Excerpts from a dataset:
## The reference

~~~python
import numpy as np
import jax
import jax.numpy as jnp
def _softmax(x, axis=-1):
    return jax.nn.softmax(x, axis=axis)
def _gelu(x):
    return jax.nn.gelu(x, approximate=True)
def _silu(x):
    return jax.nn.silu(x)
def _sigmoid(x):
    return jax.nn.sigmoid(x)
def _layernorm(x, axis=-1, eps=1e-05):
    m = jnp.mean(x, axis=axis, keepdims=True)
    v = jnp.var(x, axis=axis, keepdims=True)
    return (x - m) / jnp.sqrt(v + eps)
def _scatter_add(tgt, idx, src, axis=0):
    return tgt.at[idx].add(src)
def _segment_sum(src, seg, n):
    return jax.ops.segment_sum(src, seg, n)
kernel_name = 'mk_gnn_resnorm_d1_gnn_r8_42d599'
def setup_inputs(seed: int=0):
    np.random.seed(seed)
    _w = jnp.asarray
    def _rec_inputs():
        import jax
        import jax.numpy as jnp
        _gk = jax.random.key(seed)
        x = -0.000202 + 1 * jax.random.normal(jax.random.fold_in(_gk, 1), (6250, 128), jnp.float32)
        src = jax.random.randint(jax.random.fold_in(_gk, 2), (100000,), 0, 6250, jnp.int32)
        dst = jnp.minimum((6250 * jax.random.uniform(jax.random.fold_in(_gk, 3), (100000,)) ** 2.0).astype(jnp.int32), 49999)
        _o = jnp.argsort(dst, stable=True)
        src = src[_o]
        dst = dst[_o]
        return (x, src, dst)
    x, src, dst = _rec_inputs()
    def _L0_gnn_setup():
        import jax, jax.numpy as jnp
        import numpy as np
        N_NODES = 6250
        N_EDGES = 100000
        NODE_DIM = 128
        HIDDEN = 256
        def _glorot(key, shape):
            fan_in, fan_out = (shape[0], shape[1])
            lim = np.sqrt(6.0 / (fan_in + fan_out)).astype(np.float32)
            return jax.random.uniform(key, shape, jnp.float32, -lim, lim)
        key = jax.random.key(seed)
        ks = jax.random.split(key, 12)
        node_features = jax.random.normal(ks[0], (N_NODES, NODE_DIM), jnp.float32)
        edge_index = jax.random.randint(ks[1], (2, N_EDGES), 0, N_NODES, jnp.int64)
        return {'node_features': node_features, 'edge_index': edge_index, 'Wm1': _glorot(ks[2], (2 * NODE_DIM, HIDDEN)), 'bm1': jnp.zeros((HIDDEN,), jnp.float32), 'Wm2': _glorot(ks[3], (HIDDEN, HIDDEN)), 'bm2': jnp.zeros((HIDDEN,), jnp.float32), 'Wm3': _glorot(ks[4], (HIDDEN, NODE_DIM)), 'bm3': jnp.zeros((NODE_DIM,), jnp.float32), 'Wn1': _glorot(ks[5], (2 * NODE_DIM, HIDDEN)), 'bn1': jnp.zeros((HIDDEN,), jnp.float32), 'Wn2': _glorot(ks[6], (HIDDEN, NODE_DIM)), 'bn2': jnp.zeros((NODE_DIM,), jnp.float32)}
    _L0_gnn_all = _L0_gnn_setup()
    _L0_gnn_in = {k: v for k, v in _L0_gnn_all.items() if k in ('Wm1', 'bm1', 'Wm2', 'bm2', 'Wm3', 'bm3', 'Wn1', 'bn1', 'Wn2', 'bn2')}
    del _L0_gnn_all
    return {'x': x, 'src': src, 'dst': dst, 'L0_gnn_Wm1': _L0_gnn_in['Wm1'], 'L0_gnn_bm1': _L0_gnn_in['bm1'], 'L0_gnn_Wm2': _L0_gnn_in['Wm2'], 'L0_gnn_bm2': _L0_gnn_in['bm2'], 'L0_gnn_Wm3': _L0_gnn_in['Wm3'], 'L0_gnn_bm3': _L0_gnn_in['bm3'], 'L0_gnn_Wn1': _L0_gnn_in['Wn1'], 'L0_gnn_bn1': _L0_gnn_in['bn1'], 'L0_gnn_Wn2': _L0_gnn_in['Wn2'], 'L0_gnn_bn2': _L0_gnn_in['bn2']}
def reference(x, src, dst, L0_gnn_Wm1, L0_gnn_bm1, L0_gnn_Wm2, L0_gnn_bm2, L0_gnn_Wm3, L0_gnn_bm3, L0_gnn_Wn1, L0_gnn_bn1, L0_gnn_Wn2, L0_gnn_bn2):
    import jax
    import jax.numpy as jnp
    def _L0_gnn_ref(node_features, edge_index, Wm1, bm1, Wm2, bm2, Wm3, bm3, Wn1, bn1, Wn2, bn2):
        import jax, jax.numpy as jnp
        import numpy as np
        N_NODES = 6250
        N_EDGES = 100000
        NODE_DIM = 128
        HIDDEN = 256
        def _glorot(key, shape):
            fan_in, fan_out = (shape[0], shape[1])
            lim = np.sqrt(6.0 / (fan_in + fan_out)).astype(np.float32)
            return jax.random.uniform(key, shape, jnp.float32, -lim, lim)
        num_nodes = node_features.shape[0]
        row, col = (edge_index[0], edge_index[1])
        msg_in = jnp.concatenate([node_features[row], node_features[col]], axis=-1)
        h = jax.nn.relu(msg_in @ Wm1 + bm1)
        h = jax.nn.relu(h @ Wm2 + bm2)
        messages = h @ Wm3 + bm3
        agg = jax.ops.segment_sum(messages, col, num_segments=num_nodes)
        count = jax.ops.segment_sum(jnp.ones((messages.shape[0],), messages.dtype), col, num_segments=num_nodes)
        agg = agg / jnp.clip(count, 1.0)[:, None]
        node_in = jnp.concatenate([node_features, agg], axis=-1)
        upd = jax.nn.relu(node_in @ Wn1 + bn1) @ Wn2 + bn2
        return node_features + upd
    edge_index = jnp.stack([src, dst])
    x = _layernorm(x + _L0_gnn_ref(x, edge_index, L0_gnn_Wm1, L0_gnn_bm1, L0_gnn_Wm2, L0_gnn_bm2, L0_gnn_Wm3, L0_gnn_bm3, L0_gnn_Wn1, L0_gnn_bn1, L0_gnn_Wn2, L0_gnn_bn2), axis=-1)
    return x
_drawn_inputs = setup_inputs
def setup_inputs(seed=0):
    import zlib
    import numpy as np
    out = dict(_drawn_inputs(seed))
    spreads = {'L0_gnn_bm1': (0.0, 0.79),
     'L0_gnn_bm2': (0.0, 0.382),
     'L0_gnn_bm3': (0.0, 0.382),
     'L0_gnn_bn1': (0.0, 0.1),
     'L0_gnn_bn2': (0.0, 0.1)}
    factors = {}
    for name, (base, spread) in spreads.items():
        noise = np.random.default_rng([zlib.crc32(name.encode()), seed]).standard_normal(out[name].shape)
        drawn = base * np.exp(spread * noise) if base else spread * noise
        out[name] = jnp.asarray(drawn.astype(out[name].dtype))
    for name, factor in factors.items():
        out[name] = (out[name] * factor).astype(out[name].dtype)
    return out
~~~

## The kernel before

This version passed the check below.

■ AIM OF THE TASK ■
Write out exactly the lines starting with the one that holds "out[name] = (out[name]" and running through the last line above.

■ WRITTEN SOLUTION ■
        out[name] = (out[name] * factor).astype(out[name].dtype)
    return out
~~~

## The kernel before

This version passed the check below.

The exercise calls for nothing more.